A bit late to this one, but I found this bit rather curious:
There’s nothing particularly “British” about seizing the weather-gauge. In the age of sail, being on the windward side of an engagement was in all but extraordinary circumstances the best tactical position as you could give or evade battle. The (imperfect) analogy with land battles is seizing higher ground.
That said, being on the windward side of an engagement doesn’t “force” one into an aggressive stance. You obviously CAN run away from the enemy if the enemy is before you and the wind is at your back by running before the wind, e.g. to port or starboard, away from the enemy, and taking advantage of the fact that the enemy can only approach you by sailing against the wind, necessarily more slowly and with the risk of exposing himself to a broadside of cannonfire.
More broadly, and more to the point of the post, the so-called “British” tactics that you refer to – i.e. sailing at the enemy line, into gunfire – were not universally applied. Nelson is known for them, because he won several celebrated battles by breaking the enemies’ line of battle this way, but by no means did all RN fleet actions proceed on the same basis. Different situations called for different tactics.
Nelson was willing and able to point his ships into an enemy line, because he knew that the enemy’s lower standard of gunnery would result in less accuracy and volume of fire (thus less damage on approaching the enemy line) and that once brought into action his crew would outfight the enemy in gunfire and boarding action.

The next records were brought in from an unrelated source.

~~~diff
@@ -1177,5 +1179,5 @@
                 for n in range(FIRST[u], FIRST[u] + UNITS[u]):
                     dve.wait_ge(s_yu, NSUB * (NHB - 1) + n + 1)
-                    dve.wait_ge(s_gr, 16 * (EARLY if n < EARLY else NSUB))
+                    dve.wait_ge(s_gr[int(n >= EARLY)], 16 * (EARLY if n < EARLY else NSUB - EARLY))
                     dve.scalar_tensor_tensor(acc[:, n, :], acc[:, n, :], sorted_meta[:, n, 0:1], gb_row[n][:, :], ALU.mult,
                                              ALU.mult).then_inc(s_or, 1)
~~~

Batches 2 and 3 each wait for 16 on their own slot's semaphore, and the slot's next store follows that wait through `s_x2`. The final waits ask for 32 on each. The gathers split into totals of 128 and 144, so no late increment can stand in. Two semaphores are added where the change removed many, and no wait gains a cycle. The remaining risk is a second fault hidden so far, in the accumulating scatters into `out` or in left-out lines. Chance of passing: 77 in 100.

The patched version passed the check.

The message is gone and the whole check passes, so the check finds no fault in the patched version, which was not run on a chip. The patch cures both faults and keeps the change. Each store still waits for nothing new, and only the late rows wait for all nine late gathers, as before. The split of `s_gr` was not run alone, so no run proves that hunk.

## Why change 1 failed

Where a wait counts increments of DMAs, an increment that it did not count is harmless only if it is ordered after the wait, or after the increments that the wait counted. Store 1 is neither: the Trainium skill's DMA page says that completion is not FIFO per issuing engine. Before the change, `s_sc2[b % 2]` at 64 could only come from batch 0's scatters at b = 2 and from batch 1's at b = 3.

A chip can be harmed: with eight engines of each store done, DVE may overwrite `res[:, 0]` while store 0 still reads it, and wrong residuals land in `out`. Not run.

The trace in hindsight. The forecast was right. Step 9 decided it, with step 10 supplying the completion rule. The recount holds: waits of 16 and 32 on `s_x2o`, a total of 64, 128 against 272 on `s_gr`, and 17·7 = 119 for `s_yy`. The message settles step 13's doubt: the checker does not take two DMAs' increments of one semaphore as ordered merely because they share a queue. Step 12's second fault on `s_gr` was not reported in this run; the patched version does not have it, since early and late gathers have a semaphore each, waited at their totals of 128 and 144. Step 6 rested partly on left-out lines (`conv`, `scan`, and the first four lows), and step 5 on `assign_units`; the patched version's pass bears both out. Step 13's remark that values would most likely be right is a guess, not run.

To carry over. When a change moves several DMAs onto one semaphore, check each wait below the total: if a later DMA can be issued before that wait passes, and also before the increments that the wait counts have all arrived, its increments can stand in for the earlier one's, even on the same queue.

Why? Because by the late 18th century the Royal Navy had been at almost constant war for nearly a century and was the largest, most experienced and professional navy in the world. Years of blockading enemy fleets in port meant that opposing naval crews lacked training, experience and morale whereas the RN had highly experienced and motivated crews led by professional officers. These facts meant that British fleets were able to delegate authority down to individual captains and to allow flexible tactics in a way that their opponents could not. RN captains would expect to defeat any enemy ship of similar, or even slightly superior, rating. Better training provided the freedom for aggression and innovation. This didn’t work so well for them against American frigates because: 1) the Americans had equivalently trained and experienced crews (many of the members were ex-RN); and 2) the US frigates were typically bigger and better-armed than the RN equivalents.
http://en.wikipedia.org/wiki/War_of_1812#Single-ship_actions
Thanks Fyodor,
I was quoting The Institutional Revolution – not making the claims myself.

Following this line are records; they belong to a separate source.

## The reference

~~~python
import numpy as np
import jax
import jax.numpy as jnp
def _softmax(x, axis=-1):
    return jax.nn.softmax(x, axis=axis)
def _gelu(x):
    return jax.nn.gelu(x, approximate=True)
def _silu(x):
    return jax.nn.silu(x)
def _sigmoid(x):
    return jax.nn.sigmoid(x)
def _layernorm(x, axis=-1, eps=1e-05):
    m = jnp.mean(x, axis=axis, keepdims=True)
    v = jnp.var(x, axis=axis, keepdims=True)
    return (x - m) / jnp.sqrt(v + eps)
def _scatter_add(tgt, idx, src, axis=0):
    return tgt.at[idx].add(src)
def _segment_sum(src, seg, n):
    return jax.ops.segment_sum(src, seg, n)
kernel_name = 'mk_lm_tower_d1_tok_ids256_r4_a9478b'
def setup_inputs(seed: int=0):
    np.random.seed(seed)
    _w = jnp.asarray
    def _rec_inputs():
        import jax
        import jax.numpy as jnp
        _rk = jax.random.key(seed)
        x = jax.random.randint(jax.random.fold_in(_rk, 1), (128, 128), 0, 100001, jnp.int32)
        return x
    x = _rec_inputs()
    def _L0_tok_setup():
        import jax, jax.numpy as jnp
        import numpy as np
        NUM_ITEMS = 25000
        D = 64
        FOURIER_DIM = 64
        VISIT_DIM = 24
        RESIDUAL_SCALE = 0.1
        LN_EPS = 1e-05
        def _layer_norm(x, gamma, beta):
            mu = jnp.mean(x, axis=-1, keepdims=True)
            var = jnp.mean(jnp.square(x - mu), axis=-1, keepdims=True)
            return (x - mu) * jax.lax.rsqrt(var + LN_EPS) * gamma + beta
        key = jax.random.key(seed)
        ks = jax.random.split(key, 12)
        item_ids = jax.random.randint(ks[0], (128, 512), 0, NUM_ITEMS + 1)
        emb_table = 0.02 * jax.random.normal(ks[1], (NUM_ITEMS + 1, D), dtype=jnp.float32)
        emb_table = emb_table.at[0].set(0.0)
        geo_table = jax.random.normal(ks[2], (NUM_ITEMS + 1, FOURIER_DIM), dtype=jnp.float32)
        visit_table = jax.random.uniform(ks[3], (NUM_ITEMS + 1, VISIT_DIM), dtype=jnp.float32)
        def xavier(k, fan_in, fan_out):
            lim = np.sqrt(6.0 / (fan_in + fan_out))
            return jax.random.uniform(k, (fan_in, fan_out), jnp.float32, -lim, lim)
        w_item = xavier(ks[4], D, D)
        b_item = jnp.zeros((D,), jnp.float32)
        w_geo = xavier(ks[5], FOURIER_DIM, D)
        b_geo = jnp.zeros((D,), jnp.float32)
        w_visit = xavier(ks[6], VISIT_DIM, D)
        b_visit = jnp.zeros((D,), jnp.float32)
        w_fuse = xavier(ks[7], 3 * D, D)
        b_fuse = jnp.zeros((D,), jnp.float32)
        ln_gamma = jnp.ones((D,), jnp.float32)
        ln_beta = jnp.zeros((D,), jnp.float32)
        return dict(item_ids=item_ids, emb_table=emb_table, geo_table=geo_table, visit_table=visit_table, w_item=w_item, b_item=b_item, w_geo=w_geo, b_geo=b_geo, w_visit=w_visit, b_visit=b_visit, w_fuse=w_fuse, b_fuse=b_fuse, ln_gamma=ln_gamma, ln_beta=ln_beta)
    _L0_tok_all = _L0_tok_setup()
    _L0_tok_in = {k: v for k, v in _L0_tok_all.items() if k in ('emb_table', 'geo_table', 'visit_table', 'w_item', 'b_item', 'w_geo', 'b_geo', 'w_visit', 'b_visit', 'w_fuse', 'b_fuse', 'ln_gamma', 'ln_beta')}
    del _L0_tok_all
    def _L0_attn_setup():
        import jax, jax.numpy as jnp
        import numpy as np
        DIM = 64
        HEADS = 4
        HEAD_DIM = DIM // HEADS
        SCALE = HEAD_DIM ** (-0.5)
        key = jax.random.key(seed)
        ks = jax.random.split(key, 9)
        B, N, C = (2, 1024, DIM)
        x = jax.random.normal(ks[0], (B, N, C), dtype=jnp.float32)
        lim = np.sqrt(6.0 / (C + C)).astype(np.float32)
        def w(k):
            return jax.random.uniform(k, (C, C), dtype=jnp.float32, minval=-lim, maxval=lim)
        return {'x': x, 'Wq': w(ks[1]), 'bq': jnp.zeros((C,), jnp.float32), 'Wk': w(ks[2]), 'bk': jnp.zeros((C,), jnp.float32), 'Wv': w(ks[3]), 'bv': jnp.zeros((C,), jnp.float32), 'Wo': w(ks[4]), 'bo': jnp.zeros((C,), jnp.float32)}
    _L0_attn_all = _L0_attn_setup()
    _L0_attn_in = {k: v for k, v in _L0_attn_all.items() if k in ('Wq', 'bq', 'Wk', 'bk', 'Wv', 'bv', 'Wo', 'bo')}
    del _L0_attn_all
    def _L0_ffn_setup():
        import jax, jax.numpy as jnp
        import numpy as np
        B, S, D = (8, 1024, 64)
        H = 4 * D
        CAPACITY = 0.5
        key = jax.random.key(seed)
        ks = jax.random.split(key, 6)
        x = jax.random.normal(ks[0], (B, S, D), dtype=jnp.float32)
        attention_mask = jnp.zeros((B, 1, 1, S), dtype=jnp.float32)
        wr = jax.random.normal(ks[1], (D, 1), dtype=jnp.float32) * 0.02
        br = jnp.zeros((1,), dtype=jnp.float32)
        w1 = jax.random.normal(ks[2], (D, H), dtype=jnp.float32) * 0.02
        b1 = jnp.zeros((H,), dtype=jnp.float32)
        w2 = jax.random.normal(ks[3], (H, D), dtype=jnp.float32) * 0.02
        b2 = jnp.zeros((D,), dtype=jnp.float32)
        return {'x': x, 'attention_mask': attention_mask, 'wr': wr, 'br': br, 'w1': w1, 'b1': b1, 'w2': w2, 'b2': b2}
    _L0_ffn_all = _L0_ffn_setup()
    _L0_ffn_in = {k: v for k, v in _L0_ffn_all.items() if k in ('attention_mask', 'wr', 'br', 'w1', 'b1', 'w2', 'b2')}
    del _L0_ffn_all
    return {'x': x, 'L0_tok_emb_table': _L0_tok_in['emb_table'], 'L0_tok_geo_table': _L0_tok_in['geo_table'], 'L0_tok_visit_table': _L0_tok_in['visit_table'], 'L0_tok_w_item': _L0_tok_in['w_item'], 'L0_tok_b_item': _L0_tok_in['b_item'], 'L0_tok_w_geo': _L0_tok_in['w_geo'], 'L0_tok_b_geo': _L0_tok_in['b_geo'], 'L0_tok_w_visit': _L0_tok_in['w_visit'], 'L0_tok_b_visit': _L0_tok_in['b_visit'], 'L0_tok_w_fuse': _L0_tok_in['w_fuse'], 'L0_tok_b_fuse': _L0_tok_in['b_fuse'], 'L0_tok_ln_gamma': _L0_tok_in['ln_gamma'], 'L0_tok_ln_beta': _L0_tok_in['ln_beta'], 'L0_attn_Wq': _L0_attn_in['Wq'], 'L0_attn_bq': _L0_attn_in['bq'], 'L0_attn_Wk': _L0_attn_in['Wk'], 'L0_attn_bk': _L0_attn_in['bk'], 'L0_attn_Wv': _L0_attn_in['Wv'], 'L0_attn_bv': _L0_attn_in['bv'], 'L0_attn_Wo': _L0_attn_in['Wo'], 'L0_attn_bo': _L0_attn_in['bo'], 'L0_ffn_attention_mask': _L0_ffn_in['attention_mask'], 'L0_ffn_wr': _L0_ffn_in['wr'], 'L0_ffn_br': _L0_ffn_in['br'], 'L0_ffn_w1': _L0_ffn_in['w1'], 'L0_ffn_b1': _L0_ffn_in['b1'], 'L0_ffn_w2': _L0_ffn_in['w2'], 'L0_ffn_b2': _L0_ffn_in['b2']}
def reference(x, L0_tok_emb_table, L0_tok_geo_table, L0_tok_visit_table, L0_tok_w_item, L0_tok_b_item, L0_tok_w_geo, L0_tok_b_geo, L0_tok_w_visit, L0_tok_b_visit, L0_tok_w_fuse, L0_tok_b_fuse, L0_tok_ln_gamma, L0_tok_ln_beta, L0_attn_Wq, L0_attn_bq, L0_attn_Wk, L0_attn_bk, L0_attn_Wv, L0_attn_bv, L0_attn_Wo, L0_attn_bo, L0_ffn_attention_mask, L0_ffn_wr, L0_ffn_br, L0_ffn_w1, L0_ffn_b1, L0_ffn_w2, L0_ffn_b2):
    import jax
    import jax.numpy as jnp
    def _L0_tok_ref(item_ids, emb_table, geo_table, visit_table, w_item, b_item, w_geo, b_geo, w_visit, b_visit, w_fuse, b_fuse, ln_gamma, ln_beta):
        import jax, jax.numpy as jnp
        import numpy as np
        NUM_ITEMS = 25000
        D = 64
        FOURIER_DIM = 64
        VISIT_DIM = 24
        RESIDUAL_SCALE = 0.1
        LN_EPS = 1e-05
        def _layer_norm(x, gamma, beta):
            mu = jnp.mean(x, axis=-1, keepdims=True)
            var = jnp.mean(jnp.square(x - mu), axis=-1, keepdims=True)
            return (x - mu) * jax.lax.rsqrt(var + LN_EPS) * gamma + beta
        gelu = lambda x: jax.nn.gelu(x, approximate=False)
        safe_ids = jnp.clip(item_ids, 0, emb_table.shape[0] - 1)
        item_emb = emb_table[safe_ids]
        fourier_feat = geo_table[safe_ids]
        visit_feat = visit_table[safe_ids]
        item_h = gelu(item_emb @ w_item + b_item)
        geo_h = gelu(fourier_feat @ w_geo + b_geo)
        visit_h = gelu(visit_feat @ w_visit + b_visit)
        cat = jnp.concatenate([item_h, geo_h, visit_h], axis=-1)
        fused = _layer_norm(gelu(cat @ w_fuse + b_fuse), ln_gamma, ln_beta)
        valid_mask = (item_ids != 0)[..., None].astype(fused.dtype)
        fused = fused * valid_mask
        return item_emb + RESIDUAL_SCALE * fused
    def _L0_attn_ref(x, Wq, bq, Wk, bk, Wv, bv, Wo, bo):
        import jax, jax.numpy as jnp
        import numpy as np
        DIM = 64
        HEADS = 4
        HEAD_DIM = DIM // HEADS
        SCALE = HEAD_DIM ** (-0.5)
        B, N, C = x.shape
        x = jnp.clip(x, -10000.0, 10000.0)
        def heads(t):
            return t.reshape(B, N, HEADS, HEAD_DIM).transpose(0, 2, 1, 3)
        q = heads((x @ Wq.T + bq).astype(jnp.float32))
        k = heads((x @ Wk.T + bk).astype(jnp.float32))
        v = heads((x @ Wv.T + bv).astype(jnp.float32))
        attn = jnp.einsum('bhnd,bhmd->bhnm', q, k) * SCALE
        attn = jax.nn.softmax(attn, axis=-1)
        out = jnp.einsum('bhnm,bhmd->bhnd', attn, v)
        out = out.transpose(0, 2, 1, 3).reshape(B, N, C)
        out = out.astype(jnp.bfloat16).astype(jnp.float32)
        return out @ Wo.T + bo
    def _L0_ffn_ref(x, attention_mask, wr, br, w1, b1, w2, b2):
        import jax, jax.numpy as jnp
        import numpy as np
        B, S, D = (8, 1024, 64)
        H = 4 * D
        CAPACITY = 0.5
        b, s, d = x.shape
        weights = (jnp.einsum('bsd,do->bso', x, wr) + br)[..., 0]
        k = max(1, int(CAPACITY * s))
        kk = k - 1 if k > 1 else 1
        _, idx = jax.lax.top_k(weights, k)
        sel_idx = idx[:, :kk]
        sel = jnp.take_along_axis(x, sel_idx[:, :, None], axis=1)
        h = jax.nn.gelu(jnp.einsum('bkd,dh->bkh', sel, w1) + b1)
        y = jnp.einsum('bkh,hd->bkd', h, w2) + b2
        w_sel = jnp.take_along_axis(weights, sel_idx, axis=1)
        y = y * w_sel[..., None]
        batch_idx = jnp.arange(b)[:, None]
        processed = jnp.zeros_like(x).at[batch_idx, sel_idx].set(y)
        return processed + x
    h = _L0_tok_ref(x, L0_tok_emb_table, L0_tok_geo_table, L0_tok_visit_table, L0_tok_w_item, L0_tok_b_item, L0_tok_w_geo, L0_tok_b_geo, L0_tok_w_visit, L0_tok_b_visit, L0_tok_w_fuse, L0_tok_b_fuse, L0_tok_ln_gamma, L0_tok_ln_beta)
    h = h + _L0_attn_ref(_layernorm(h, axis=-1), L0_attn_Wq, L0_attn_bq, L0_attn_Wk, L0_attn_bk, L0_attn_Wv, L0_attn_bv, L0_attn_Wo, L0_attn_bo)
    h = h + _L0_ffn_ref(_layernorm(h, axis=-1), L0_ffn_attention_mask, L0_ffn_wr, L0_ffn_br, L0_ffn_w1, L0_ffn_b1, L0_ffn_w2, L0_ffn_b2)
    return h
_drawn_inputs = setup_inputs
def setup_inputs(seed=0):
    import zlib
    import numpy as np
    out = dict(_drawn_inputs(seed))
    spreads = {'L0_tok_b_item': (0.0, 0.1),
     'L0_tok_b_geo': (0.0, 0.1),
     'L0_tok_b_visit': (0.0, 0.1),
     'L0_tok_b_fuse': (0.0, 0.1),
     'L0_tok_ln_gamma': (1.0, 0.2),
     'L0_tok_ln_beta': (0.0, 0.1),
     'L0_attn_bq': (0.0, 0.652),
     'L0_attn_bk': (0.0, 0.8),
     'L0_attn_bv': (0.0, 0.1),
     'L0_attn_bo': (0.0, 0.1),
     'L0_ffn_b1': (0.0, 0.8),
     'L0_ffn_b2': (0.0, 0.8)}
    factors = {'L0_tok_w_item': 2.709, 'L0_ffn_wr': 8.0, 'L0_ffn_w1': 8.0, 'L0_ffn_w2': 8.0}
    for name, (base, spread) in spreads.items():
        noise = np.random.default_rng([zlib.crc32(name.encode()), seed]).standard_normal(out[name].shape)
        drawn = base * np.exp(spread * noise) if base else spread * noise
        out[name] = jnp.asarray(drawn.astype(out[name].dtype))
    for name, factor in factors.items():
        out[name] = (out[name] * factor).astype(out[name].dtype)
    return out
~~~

The Soviet Army had a similar command structure to the French and Spanish:
The Soldier’s Lot, Viktor Suvorov
James one of the soviet army’s bigger problems in WW2 was that Stalin in the 30s had purged (often shot) most of its higher level officers and largely replaced them with political commissars. And therefore their ability to organise-coordinate complex large scale multiple unit maneuvers was pretty limited.
Not entirely true. Commissars did not lead units, but effectively supervised the officers who did. The officer corps was heavily purged in the 1930s and then again in 1941, but there were still many talented generals able to employ the Deep Battle approach to operational art developed by the Red Army in the 1930s, e.g. Zhukov in 1939:
Battles of Khalkhin Gol
Yes
Zhukov did more than survive in ‘Siberia’ and of course went on to pull off the pincer move on Stalingrad.